Content starts

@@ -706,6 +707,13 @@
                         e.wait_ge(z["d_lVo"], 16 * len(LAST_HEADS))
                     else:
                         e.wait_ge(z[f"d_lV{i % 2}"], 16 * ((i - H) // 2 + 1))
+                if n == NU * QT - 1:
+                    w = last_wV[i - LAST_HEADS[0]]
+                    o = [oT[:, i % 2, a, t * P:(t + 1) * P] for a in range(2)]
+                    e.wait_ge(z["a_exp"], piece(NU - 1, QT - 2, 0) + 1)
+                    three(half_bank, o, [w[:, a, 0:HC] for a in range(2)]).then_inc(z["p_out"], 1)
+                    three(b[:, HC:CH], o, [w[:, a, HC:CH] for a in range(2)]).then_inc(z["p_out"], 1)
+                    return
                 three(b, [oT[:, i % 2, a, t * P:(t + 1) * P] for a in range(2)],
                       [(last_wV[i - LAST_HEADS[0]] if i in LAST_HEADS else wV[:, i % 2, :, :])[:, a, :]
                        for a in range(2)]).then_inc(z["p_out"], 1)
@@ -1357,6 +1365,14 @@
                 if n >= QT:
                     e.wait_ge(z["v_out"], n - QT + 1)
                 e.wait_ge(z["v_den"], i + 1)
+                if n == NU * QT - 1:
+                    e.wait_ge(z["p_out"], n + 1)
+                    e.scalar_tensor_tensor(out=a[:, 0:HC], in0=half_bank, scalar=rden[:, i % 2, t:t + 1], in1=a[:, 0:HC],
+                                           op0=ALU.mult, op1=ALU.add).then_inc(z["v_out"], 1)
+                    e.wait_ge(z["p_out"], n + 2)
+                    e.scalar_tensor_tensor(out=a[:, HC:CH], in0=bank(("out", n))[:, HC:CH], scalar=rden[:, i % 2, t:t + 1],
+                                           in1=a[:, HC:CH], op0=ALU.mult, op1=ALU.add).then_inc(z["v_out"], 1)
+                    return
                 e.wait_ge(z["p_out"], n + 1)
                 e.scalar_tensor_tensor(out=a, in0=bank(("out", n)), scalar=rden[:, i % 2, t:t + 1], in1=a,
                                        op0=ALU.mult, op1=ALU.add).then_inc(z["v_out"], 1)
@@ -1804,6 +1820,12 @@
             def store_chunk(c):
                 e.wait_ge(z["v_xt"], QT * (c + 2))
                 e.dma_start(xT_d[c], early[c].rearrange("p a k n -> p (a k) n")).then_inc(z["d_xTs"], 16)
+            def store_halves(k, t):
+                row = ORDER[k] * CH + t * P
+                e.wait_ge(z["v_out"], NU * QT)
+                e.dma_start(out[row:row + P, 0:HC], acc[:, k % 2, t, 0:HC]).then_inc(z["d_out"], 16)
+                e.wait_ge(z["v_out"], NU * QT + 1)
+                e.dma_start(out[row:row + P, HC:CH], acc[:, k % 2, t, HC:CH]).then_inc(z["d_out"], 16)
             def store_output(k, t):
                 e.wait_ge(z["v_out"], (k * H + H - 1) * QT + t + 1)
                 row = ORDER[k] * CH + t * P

Content ends

### Task prompt
Take each line above that holds the string "else" and copy it.

### Reply
                     else:
                       [(last_wV[i - LAST_HEADS[0]] if i in LAST_HEADS else wV[:, i % 2, :, :])[:, a, :]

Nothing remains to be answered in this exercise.